Watch Out Wednesday – May 10, 2023

Plugin: Zero Spam for WordPress

Vulnerability: Authenticated(Administrator+) SQL Injection
Patched Version: 5.4.5
Recommended Action: Update to version 5.4.5, or a newer patched version

Plugin: WPO365 | Mail Integration for Office 365 / Outlook

Vulnerability: reflected Cross-Site Scripting via error_description
Patched Version: 1.9.1
Recommended Action: Update to version 1.9.1, or a newer patched version

Plugin: WPPizza – A Restaurant Plugin

Vulnerability: Reflected Cross-Site Scripting
Patched Version: 3.17.2
Recommended Action: Update to version 3.17.2, or a newer patched version

Plugin: Team Circle Image Slider With Lightbox

Vulnerability: Reflected Cross-Site Scripting
Patched Version: 1.0.18
Recommended Action: Update to version 1.0.18, or a newer patched version

Plugin: WOLF – WordPress Posts Bulk Editor and Manager Professional

Vulnerability: Authenticated (Subscriber+) Stored Cross-Site Scripting via wpbe_update_page_field
Patched Version: 1.0.7
Recommended Action: Update to version 1.0.7, or a newer patched version

Plugin: Community by PeepSo – Social Network, Membership, Registration, User Profiles

Vulnerability: Missing Authorization to Sensitive Information Exposure
Patched Version: n/a
Recommended Action: No known patch available. Please review the vulnerability’s details in depth and employ mitigations based on your organization’s risk tolerance. It may be best to uninstall the affected software and find a replacement.

Plugin: UserAgent-Spy

Vulnerability: Authenticated (Administrator+) Stored Cross-Site Scripting via plugin settings
Patched Version: n/a
Recommended Action: No known patch available. Please review the vulnerability’s details in depth and employ mitigations based on your organization’s risk tolerance. It may be best to uninstall the affected software and find a replacement.

Plugin: Easy Appointments

Vulnerability: Cross-Site Request Forgery via multiple AJAX actions
Patched Version: n/a
Recommended Action: No known patch available. Please review the vulnerability’s details in depth and employ mitigations based on your organization’s risk tolerance. It may be best to uninstall the affected software and find a replacement.
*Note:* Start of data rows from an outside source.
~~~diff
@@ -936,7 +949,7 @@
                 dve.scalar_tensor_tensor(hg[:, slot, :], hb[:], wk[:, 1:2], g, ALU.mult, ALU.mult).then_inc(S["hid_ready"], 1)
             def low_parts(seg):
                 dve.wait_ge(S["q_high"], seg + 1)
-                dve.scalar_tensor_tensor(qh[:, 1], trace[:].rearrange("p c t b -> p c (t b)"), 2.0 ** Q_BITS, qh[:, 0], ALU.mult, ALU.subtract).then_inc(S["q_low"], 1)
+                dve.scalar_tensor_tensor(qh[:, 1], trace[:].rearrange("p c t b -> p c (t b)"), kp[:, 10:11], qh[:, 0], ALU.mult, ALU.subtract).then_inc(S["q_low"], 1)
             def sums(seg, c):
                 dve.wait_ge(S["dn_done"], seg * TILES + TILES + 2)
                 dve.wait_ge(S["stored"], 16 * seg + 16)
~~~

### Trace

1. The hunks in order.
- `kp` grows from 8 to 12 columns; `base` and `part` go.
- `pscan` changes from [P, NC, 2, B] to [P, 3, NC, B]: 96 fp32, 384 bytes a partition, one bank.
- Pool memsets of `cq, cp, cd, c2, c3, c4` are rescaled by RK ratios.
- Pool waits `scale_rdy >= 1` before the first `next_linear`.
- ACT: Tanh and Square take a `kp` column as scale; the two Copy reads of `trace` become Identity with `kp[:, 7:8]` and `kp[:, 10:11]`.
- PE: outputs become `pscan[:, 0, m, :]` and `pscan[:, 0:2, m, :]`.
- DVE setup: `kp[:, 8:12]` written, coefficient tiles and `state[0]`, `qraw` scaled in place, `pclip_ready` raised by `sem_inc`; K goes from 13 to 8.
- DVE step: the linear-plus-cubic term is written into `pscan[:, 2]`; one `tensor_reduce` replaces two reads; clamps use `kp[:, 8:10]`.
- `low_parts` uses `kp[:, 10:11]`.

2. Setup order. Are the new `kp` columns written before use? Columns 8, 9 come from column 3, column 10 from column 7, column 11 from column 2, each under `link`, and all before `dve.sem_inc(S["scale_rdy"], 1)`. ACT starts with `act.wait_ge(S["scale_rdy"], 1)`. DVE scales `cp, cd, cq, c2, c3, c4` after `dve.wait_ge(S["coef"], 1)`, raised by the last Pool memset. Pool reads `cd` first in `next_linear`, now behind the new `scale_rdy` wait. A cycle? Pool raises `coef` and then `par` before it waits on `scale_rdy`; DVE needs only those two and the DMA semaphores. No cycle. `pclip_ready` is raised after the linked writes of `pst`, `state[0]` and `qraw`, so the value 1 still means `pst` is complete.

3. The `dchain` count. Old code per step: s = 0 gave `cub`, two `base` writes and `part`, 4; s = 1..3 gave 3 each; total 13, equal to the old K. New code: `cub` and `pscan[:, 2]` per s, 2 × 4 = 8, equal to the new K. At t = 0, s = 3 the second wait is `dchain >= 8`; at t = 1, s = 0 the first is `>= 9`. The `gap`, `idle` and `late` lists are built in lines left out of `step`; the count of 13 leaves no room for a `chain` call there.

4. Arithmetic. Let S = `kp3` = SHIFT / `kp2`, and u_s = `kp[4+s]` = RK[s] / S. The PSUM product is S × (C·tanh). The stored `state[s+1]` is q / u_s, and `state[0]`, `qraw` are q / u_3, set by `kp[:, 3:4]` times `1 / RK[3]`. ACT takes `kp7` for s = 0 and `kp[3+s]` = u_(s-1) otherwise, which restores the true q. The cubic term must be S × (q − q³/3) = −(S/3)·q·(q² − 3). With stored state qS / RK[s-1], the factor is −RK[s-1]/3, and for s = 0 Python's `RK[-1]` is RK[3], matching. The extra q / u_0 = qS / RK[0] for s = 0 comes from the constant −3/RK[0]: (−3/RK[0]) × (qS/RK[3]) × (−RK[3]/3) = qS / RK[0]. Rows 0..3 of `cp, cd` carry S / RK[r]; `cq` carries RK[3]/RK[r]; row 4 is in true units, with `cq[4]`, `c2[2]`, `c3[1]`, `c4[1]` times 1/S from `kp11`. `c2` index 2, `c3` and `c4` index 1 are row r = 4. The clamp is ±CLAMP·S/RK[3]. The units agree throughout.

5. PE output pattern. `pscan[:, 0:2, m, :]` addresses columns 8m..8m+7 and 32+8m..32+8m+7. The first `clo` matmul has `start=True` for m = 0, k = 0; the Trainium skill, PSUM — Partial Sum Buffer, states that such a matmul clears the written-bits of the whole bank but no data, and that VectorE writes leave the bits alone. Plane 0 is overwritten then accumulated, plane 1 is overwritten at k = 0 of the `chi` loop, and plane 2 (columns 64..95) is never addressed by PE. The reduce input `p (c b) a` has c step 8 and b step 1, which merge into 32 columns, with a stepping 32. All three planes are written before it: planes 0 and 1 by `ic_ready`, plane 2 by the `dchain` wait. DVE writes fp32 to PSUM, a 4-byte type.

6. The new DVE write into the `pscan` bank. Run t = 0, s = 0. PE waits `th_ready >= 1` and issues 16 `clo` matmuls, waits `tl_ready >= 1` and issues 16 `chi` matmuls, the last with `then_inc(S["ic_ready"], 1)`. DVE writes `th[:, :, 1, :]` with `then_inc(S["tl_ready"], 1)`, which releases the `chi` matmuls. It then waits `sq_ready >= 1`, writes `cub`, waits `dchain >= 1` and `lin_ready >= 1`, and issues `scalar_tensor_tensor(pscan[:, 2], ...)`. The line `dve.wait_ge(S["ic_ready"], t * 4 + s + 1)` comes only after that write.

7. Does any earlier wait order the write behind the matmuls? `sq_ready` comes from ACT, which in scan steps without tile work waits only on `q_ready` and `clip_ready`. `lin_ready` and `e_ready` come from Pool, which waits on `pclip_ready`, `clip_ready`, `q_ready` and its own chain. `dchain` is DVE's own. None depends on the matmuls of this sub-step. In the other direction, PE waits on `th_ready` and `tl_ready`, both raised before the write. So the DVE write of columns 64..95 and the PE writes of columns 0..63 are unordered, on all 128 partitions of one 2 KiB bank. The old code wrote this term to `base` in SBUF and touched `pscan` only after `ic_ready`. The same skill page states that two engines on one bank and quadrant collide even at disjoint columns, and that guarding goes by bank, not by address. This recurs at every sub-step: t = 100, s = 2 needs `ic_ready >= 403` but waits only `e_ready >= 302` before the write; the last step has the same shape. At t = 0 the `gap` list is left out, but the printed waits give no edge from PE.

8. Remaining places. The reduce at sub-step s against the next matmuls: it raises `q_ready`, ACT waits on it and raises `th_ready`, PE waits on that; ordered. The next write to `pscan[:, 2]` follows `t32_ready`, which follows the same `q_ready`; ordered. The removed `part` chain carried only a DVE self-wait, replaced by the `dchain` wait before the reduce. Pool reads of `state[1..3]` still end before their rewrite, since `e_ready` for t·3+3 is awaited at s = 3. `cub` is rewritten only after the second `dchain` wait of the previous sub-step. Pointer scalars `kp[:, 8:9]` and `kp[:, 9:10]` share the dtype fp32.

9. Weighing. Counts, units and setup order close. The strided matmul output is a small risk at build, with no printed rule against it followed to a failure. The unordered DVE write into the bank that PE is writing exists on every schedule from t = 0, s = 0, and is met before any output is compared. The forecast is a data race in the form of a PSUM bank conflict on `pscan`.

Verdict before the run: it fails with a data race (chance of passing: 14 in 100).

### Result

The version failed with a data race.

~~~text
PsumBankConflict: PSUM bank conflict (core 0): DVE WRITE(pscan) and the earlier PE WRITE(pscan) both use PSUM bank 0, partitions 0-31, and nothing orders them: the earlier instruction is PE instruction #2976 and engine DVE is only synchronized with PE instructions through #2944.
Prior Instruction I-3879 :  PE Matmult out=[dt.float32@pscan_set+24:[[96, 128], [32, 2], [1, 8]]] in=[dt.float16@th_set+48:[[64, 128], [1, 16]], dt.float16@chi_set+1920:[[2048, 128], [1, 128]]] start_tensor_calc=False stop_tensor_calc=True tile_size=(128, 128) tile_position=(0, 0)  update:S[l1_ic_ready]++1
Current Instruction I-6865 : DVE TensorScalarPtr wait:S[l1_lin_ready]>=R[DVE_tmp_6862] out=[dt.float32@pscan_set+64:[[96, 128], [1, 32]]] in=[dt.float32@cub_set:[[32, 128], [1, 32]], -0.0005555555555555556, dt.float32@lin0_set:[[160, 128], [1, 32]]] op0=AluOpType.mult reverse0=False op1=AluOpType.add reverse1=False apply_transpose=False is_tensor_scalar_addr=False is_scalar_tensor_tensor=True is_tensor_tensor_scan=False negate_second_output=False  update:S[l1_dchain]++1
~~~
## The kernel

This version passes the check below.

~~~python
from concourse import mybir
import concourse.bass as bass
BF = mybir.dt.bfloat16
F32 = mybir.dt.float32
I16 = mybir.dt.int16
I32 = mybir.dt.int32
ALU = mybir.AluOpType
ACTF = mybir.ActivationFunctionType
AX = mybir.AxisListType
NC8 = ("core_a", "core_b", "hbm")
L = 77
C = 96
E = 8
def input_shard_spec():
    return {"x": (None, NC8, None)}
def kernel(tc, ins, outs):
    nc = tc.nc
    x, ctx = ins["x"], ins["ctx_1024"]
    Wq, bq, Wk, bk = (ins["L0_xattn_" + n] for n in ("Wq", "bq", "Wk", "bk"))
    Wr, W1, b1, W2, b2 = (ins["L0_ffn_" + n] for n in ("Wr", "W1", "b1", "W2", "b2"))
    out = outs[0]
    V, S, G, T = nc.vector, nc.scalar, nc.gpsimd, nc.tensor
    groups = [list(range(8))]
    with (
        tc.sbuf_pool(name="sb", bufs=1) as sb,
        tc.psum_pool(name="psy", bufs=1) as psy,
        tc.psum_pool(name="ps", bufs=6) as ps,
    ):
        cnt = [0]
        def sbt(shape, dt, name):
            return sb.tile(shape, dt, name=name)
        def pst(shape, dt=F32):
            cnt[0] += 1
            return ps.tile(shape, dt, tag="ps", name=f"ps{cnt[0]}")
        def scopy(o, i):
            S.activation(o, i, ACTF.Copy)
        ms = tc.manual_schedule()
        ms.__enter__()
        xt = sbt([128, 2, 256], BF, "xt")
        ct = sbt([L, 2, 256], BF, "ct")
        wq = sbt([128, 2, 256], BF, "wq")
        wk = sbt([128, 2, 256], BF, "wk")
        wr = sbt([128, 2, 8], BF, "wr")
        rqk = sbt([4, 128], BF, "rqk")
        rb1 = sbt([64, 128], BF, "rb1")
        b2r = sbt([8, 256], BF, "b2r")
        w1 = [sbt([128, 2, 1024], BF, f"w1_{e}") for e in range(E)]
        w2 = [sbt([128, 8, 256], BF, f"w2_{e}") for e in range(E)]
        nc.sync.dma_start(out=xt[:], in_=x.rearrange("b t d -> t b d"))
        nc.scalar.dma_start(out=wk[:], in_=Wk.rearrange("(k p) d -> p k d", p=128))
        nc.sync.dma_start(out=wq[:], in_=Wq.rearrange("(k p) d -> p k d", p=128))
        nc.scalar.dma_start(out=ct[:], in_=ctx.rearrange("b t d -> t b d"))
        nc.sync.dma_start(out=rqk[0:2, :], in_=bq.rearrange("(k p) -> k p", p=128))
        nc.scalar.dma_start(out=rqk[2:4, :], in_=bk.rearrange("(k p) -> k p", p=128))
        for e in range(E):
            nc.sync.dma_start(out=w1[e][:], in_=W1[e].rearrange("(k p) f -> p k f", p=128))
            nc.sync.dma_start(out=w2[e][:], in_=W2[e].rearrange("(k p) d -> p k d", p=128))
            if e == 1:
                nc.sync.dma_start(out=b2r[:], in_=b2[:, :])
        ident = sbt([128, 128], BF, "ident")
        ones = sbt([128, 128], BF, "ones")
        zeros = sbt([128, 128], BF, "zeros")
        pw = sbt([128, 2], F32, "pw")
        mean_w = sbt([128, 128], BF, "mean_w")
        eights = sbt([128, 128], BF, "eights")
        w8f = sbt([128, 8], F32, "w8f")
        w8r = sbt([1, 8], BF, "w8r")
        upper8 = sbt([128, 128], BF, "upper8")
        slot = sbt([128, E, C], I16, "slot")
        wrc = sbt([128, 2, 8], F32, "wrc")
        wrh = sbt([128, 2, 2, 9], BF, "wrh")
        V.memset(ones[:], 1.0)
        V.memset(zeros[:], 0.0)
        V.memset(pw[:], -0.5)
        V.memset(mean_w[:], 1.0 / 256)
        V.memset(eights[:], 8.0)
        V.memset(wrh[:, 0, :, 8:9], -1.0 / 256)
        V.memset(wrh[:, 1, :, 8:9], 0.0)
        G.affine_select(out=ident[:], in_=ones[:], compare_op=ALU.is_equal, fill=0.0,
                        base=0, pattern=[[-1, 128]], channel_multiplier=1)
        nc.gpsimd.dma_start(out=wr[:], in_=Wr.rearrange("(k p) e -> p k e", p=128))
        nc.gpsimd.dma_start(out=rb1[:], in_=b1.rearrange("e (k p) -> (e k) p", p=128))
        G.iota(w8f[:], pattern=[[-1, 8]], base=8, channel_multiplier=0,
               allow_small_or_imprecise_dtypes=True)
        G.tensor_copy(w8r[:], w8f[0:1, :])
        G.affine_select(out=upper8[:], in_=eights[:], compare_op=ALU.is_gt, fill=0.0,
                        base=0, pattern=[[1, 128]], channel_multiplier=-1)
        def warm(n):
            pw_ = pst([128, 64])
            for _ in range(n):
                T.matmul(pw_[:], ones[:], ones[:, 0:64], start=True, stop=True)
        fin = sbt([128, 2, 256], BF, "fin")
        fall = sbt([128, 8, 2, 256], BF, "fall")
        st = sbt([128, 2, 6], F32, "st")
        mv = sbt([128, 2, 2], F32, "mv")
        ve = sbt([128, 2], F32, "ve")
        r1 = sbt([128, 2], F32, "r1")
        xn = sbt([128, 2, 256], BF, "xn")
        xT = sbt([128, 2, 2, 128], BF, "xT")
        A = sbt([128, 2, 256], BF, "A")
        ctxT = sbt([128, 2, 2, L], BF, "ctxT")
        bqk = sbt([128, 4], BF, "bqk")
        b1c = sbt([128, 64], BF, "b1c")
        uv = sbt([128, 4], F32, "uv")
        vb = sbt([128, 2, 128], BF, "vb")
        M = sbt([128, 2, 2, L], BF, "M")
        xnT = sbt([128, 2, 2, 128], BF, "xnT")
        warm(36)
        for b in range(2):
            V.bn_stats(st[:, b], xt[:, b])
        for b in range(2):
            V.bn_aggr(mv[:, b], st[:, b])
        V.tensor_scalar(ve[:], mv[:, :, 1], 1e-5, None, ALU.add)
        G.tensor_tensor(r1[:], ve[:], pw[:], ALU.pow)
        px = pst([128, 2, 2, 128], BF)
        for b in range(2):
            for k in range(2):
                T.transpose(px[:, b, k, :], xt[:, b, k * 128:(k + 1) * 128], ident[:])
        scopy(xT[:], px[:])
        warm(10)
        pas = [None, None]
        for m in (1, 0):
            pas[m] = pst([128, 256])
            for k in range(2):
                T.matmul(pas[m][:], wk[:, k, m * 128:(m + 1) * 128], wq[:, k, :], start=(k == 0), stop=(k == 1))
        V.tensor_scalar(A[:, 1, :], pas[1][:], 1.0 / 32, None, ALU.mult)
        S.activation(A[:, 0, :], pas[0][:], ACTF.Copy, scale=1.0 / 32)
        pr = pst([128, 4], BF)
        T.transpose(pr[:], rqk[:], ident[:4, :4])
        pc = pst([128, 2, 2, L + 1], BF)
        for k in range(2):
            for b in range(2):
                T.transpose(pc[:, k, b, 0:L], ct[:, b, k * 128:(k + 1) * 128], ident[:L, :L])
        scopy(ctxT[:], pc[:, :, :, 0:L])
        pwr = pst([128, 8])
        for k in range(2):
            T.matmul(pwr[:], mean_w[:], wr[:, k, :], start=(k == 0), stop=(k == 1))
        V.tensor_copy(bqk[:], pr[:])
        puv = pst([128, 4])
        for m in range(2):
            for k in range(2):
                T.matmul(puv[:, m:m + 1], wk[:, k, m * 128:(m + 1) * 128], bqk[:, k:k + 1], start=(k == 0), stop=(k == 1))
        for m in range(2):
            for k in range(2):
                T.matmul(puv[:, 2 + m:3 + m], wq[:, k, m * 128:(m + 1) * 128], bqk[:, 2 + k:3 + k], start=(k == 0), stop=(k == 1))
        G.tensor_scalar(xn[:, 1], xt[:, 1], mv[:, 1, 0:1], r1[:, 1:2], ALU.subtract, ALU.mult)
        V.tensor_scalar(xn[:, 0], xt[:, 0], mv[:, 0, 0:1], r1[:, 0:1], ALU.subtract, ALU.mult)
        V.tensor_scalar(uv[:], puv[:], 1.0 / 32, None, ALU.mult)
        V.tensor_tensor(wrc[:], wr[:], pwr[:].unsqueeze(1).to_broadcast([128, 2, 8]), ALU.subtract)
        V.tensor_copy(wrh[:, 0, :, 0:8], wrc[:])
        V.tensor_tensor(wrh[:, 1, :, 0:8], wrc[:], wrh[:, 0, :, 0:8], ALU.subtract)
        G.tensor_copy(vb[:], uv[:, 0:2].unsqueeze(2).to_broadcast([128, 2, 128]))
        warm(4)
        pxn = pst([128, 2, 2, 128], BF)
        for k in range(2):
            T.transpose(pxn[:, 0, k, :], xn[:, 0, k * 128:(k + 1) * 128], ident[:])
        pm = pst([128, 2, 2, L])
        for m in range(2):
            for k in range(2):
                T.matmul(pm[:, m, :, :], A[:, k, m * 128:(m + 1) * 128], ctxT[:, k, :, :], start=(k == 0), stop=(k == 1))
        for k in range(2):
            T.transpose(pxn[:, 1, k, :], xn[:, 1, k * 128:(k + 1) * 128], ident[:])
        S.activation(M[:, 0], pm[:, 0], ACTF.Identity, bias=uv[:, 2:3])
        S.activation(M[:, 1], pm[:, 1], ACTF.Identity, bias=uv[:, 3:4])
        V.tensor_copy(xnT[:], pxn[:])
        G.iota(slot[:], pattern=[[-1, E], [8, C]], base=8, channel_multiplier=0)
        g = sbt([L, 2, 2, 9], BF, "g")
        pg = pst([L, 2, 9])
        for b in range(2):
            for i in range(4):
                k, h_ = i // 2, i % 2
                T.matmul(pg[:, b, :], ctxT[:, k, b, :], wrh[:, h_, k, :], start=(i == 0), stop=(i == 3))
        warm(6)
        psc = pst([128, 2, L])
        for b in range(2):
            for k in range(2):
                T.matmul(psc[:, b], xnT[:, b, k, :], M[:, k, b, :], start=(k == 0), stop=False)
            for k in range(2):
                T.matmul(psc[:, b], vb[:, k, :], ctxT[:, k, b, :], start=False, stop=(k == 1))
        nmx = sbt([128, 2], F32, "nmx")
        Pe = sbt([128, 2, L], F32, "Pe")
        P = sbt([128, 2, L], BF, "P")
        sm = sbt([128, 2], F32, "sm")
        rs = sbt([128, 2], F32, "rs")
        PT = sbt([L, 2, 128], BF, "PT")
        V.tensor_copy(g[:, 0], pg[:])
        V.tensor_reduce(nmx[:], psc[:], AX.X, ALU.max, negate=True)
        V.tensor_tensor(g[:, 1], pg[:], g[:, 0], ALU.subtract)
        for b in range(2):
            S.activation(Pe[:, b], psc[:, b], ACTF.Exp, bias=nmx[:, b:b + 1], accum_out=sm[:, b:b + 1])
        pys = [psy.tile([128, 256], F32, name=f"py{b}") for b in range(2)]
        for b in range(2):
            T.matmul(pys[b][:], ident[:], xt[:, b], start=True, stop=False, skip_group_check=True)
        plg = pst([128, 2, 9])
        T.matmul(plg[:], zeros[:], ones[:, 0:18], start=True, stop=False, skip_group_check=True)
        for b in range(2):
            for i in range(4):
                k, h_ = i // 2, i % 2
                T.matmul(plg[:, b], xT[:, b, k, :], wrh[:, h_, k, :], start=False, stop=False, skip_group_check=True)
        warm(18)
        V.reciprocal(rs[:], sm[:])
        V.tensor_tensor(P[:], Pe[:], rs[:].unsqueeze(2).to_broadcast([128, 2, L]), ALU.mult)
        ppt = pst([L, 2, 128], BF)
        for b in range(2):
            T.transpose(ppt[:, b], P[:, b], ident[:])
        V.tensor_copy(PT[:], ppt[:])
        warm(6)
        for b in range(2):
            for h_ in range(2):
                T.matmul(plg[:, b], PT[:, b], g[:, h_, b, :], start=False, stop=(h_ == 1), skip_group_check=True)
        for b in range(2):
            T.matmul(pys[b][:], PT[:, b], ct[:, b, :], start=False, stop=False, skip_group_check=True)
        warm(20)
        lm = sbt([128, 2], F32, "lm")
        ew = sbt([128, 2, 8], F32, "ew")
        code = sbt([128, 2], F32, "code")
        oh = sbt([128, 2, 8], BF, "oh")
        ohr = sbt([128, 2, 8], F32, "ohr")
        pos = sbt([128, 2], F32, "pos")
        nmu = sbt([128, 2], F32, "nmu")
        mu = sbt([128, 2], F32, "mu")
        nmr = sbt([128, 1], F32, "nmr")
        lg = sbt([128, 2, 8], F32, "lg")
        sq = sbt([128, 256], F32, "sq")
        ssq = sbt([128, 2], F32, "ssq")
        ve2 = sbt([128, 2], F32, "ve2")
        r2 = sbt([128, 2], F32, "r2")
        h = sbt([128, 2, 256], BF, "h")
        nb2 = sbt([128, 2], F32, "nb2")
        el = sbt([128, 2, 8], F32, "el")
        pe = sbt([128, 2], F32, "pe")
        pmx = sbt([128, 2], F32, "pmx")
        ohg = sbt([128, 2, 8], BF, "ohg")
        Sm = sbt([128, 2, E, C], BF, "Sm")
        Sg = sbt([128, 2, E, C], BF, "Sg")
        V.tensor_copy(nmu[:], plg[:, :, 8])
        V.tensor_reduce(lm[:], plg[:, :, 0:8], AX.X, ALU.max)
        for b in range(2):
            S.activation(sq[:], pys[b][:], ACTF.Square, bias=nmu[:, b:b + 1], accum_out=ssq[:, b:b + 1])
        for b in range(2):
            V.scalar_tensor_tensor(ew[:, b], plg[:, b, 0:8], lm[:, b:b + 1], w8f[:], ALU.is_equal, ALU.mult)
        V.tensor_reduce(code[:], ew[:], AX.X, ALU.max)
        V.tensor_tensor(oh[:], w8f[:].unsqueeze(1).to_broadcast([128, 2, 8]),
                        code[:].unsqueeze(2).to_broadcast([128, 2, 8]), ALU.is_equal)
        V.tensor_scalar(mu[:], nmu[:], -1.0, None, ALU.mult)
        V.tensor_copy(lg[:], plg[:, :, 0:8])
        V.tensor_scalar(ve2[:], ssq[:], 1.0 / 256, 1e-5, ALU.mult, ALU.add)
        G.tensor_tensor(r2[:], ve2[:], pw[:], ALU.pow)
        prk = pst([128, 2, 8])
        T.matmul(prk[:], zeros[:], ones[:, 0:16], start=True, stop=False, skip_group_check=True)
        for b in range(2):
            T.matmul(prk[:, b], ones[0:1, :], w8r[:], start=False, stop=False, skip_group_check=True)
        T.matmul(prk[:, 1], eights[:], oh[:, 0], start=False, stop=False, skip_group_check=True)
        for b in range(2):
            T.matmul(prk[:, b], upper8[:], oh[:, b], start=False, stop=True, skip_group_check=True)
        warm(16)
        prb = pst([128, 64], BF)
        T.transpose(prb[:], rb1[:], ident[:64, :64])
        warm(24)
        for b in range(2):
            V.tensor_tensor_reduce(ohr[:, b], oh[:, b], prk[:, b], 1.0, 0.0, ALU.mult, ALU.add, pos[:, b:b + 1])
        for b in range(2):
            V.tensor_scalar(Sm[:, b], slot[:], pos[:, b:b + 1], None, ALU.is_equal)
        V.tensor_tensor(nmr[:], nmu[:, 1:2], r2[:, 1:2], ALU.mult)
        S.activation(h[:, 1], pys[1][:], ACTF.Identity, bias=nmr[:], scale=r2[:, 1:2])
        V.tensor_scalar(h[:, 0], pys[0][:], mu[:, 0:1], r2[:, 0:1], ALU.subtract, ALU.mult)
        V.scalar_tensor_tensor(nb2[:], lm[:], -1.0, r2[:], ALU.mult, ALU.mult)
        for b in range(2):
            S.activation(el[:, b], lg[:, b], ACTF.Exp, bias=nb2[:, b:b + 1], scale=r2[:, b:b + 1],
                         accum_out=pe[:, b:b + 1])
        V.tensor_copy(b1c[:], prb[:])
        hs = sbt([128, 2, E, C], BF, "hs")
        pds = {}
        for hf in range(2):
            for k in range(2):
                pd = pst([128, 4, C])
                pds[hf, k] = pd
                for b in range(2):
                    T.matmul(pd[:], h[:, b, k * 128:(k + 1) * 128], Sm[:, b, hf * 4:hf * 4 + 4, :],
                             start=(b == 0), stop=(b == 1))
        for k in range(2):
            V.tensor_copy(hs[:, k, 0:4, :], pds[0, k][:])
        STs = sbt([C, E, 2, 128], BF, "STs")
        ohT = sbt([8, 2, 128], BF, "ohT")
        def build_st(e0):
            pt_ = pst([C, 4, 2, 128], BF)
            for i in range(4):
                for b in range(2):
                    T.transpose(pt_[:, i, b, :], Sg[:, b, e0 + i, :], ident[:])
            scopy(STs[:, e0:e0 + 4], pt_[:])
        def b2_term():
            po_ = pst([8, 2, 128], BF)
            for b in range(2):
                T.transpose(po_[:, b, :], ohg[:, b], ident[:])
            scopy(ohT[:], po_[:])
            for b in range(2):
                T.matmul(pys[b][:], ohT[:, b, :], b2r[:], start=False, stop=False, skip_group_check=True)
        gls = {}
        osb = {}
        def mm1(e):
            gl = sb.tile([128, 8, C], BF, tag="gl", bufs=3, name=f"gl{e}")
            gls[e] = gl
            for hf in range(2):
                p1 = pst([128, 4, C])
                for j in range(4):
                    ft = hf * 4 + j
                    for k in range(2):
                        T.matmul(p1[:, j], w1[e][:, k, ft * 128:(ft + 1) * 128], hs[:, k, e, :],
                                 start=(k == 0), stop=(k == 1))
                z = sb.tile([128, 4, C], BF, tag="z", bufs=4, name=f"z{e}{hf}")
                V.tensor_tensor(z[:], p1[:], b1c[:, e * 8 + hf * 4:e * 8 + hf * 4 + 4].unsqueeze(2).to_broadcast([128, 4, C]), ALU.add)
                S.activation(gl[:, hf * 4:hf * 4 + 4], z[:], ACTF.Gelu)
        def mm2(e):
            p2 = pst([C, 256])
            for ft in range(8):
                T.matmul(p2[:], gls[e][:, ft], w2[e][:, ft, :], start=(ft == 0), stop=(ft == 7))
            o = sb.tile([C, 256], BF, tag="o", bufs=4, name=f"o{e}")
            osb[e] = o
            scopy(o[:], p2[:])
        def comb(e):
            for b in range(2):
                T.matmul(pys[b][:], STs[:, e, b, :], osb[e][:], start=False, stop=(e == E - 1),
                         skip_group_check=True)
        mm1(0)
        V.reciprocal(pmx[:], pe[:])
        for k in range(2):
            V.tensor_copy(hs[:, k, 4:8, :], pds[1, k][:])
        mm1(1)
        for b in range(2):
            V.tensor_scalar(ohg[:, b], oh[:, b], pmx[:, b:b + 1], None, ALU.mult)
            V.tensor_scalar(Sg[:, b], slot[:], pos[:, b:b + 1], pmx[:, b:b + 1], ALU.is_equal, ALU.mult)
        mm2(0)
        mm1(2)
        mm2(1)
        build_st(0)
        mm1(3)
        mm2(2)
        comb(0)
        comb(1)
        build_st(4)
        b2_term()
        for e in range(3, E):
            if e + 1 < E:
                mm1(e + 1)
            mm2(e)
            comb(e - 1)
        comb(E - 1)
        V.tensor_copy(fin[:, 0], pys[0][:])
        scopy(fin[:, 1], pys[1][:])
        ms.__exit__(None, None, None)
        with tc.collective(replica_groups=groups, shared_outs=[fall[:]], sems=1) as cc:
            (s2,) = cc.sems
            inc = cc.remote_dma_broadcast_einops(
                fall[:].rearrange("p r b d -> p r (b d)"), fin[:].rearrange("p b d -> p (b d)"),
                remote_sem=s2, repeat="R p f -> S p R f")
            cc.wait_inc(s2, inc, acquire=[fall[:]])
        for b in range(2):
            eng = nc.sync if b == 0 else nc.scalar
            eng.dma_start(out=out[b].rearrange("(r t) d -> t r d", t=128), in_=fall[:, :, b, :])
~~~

Plugin: Hide My WP Ghost – Security Plugin

Vulnerability: IP Address Spoofing to Protection Mechanism Bypass
Patched Version: 5.0.20
Recommended Action: Update to version 5.0.20, or a newer patched version

Plugin: Spiffy Calendar

Vulnerability: Reflected Cross-Site Scripting via page parameter
Patched Version: 4.9.4
Recommended Action: Update to version 4.9.4, or a newer patched version

Plugin: WP Job Portal – A Complete Job Board

Vulnerability: Missing Authorization to Settings Modification
Patched Version: n/a
Recommended Action: No known patch available. Please review the vulnerability’s details in depth and employ mitigations based on your organization’s risk tolerance. It may be best to uninstall the affected software and find a replacement.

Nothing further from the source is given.